### [WHAT THE EXERCISE ASKS]
Go over the entries below line by line, copying each one that contains the word "about".

### [INPUT]
<<<<
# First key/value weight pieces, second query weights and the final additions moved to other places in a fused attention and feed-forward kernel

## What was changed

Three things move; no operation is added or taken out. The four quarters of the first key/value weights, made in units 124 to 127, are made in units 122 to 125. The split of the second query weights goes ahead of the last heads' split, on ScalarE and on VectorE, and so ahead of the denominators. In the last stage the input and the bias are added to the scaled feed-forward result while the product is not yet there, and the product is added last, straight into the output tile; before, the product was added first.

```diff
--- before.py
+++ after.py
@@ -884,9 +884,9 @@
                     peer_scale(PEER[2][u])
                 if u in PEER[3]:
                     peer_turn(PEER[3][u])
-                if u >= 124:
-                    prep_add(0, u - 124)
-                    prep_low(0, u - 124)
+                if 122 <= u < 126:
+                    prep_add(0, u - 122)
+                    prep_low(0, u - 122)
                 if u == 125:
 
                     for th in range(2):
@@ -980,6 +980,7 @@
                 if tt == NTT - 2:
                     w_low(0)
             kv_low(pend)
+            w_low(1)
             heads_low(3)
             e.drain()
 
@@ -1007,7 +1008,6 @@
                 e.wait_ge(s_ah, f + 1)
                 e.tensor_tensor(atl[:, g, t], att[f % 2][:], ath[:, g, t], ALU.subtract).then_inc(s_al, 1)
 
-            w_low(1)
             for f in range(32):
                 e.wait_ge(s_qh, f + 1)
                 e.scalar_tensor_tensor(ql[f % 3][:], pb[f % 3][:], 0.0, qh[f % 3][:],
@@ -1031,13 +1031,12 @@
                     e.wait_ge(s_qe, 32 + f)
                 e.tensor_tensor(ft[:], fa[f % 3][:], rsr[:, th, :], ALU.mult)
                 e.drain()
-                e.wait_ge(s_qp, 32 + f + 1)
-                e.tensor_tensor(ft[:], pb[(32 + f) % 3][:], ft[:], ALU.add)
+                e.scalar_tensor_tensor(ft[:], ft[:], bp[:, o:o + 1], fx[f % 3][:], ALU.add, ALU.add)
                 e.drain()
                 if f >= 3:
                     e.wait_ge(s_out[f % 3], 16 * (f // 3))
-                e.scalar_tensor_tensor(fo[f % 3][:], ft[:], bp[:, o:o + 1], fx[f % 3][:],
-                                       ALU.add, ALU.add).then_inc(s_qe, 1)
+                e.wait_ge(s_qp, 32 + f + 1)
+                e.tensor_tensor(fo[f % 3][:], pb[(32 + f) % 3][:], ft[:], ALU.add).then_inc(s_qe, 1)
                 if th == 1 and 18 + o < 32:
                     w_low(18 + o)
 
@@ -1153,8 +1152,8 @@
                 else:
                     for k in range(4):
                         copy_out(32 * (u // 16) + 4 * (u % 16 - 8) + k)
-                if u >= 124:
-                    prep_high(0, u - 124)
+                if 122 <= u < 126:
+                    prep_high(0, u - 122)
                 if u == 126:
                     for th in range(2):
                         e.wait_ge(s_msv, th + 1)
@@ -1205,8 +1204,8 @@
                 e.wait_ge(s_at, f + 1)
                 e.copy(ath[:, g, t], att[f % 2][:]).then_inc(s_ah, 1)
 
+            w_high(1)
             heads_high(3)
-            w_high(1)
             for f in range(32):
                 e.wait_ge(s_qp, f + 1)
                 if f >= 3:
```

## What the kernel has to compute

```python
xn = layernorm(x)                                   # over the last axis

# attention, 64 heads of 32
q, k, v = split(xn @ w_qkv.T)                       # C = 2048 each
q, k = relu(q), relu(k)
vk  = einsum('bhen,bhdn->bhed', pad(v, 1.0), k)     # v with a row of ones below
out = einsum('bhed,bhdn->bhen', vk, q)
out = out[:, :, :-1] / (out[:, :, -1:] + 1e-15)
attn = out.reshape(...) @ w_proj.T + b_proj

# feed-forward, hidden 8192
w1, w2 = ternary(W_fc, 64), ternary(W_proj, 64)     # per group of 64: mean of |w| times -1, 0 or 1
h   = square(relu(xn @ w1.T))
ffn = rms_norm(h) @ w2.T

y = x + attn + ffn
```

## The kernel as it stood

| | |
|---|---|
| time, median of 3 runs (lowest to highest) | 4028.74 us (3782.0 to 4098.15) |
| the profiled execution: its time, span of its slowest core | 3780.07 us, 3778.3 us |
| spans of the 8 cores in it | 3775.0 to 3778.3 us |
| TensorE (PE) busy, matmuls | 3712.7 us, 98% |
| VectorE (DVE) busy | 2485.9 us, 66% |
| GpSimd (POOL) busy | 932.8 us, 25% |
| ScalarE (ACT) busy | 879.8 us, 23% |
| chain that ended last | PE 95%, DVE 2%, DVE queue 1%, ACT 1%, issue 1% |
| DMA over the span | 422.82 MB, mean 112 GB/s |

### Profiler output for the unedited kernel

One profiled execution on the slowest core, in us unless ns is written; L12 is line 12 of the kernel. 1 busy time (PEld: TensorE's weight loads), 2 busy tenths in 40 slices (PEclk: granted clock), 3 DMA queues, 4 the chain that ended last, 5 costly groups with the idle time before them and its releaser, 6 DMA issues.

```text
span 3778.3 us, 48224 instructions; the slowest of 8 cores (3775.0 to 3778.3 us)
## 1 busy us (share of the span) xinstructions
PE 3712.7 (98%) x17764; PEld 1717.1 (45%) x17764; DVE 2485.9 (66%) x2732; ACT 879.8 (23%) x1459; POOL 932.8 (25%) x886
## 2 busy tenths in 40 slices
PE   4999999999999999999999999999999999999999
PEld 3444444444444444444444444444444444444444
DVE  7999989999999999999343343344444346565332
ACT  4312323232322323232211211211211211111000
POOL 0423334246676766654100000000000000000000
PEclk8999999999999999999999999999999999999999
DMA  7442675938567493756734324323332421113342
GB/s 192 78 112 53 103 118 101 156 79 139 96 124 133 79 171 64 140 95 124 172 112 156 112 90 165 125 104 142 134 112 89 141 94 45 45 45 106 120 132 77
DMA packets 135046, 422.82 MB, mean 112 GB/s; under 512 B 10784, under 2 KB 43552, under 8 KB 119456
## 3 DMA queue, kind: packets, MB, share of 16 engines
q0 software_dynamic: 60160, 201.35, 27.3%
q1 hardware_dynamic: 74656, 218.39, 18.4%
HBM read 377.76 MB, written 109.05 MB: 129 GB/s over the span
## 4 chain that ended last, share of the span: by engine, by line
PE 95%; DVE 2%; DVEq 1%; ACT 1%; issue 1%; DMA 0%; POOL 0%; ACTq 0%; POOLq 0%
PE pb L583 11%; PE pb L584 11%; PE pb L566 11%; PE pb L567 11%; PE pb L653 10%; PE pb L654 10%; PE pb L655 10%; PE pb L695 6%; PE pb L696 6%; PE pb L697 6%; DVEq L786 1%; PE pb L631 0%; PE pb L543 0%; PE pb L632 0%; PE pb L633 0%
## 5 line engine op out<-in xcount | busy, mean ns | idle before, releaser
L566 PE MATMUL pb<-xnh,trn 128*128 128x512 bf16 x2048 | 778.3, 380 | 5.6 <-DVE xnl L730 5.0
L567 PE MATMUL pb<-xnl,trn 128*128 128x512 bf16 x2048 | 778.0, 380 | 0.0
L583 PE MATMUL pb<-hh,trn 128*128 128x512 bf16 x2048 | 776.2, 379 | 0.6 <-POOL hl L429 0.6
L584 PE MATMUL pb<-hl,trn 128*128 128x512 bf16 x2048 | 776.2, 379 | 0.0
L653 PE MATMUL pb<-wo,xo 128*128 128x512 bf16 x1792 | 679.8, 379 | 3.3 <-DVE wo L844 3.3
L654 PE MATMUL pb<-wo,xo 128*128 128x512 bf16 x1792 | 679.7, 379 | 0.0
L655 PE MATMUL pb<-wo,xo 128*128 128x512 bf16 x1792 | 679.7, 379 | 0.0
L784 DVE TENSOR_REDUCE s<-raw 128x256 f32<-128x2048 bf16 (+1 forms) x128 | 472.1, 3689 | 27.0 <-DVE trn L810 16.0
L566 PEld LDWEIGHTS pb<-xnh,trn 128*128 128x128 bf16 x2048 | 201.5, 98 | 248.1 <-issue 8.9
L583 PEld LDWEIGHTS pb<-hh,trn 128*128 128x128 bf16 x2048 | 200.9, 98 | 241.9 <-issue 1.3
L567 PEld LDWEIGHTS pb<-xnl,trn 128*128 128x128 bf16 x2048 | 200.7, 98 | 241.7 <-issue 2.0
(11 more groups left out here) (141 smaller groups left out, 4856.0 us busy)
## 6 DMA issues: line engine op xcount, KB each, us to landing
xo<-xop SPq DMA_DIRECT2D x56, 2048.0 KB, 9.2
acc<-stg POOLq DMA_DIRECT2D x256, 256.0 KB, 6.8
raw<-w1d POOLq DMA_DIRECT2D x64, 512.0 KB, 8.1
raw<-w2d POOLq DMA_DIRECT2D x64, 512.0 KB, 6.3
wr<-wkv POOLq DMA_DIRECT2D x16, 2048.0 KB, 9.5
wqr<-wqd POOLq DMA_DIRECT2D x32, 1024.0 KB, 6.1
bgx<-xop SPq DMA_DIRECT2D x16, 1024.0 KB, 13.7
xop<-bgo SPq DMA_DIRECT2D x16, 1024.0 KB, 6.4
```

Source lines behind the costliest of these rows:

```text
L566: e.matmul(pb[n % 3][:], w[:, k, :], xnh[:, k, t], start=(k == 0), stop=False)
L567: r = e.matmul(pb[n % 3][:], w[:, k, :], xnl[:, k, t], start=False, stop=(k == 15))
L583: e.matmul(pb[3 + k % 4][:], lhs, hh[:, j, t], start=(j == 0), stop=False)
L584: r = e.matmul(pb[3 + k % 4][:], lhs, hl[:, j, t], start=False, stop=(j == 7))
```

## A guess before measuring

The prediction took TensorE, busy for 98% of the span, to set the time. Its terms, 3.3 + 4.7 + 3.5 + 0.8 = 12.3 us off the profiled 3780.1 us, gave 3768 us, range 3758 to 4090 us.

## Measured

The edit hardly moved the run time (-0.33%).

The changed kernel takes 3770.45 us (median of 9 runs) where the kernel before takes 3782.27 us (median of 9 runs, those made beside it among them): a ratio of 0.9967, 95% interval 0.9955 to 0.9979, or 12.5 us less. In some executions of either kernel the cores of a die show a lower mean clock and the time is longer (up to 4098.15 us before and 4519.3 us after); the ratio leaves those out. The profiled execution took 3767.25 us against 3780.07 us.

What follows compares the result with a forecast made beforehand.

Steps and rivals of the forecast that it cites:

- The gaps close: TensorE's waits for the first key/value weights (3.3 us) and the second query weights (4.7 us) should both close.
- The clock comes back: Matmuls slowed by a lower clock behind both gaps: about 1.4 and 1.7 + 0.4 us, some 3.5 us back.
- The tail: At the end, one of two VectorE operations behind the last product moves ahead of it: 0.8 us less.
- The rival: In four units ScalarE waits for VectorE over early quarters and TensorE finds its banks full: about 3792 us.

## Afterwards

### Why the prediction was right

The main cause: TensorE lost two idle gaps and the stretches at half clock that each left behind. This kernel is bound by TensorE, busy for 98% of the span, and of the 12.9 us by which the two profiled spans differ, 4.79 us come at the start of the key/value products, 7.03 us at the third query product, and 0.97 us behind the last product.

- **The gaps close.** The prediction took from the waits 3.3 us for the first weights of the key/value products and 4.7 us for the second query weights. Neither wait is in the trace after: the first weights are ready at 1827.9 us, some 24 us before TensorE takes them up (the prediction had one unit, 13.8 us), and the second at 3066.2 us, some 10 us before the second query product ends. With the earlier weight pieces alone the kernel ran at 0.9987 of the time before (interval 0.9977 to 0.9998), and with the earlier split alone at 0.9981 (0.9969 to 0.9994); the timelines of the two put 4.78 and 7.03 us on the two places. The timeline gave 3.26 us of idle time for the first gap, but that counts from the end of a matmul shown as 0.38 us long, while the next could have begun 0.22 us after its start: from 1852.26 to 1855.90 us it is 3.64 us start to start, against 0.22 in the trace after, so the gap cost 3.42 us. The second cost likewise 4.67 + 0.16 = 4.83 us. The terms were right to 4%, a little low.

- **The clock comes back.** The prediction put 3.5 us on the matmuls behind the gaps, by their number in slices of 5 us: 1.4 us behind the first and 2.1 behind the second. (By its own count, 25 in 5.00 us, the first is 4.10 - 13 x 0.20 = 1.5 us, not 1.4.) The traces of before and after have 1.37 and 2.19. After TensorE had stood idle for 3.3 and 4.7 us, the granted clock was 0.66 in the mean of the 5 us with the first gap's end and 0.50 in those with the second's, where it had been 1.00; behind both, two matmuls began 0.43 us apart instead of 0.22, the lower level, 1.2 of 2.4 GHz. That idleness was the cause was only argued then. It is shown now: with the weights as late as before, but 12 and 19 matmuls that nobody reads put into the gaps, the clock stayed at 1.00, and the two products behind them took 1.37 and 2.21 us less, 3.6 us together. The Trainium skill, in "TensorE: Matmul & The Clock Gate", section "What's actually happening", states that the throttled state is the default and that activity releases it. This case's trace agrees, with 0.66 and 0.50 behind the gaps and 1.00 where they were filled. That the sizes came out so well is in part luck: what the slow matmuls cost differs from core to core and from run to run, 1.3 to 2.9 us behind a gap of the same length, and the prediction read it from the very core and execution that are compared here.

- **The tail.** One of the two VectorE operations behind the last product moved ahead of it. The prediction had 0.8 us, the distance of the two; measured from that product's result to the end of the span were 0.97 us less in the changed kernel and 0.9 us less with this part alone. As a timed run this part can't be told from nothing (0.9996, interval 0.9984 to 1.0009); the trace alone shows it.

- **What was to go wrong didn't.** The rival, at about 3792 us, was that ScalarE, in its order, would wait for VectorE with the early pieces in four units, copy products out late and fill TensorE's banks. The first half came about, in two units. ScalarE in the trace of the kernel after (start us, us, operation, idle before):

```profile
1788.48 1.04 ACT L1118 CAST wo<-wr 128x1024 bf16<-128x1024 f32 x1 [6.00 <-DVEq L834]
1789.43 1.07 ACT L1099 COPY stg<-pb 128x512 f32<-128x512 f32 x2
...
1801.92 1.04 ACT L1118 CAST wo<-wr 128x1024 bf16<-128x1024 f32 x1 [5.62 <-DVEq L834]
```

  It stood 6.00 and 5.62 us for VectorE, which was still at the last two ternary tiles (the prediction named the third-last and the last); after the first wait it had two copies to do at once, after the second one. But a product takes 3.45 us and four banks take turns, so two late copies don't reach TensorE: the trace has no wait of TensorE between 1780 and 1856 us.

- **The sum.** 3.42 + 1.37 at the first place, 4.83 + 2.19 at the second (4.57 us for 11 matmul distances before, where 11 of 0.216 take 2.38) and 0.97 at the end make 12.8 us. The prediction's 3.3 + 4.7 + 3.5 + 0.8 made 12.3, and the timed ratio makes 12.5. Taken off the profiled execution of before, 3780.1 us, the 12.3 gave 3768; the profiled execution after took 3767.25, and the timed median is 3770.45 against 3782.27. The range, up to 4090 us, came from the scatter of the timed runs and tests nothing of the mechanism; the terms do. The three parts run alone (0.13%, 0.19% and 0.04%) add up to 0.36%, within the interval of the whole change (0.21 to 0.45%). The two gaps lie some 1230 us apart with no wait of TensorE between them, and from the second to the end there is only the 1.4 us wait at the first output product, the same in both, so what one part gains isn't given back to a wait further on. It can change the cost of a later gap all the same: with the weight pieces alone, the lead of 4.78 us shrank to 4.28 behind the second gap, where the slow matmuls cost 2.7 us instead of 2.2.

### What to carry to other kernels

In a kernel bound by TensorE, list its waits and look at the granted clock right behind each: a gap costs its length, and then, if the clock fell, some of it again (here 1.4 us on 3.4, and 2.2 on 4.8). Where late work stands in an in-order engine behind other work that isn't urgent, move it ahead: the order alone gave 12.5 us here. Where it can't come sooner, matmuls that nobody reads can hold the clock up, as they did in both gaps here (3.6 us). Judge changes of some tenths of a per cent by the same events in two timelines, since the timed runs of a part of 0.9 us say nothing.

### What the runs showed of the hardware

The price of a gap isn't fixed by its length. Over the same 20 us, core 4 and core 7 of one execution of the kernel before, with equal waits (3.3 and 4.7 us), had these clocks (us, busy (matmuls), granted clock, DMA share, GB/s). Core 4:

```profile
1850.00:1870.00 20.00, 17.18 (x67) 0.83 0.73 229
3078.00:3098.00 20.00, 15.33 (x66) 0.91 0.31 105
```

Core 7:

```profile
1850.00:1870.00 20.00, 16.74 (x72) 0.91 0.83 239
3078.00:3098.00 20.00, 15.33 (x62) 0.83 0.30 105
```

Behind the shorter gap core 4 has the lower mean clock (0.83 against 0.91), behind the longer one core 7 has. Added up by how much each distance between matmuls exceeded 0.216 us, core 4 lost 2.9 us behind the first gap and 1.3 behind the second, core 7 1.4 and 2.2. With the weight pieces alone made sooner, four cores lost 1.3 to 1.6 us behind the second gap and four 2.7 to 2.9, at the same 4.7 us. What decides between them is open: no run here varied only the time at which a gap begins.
>>>>
### [ANSWER SECTION]
- The clock comes back: Matmuls slowed by a lower clock behind both gaps: about 1.4 and 1.7 + 0.4 us, some 3.5 us back.
- The rival: In four units ScalarE waits for VectorE over early quarters and TensorE finds its banks full: about 3792 us.
- **What was to go wrong didn't.** The rival, at about 3792 us, was that ScalarE, in its order, would wait for VectorE with the early pieces in four units, copy products out late and fill TensorE's banks. The first half came about, in two units. ScalarE in the trace of the kernel after (start us, us, operation, idle before):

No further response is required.